----- SOURCE DATA -----

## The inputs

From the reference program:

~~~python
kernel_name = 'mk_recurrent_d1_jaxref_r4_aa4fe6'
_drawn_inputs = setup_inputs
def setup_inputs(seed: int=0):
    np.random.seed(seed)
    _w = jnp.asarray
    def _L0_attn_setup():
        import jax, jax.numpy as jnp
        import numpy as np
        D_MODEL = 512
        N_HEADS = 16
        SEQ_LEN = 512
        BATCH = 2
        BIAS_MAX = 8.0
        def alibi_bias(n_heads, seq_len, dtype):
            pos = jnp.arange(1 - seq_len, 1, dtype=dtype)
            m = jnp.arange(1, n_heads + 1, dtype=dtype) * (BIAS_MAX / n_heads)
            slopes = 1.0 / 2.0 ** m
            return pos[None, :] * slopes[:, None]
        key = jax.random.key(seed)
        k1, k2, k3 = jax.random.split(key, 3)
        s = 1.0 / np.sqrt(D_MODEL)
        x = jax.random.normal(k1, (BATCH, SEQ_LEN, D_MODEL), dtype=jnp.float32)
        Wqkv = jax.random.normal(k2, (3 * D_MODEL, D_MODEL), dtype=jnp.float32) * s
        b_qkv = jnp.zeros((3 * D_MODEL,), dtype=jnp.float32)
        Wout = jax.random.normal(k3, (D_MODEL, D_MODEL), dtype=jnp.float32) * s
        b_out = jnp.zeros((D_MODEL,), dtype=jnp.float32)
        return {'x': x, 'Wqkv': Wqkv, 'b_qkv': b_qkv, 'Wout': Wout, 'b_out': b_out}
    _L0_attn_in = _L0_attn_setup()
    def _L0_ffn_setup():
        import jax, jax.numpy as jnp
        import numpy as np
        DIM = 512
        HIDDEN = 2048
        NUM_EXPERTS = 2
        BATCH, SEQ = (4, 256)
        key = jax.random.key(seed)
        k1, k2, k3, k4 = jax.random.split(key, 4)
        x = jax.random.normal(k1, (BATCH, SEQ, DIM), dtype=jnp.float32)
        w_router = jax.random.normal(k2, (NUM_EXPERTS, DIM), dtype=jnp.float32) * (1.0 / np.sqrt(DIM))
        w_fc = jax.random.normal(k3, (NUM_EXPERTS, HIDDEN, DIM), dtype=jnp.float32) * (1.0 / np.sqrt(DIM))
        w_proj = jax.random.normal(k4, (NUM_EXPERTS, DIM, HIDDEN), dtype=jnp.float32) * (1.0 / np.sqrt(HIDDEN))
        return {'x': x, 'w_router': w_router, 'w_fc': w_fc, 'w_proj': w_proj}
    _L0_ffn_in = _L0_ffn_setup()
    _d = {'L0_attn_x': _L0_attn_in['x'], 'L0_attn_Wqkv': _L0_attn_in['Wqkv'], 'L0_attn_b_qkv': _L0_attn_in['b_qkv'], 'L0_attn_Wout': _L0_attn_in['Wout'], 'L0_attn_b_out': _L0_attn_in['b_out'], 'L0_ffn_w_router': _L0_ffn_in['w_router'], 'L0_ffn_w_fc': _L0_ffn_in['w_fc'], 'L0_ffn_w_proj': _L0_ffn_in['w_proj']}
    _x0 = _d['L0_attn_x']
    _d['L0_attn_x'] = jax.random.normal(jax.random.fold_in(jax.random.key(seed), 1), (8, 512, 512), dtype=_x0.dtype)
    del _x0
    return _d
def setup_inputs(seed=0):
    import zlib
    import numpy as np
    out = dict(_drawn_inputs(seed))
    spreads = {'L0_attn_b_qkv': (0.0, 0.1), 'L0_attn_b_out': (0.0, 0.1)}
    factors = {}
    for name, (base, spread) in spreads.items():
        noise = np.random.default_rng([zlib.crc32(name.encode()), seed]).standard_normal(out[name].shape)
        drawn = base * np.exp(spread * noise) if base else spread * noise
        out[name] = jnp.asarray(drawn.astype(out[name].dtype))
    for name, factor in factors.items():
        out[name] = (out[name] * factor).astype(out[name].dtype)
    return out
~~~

-----

§ WHAT IS REQUIRED:
Copy all lines of the records in which the string "Wout" can be found.

§ WRITTEN ANSWER:
        Wout = jax.random.normal(k3, (D_MODEL, D_MODEL), dtype=jnp.float32) * s
        return {'x': x, 'Wqkv': Wqkv, 'b_qkv': b_qkv, 'Wout': Wout, 'b_out': b_out}
    _d = {'L0_attn_x': _L0_attn_in['x'], 'L0_attn_Wqkv': _L0_attn_in['Wqkv'], 'L0_attn_b_qkv': _L0_attn_in['b_qkv'], 'L0_attn_Wout': _L0_attn_in['Wout'], 'L0_attn_b_out': _L0_attn_in['b_out'], 'L0_ffn_w_router': _L0_ffn_in['w_router'], 'L0_ffn_w_fc': _L0_ffn_in['w_fc'], 'L0_ffn_w_proj': _L0_ffn_in['w_proj']}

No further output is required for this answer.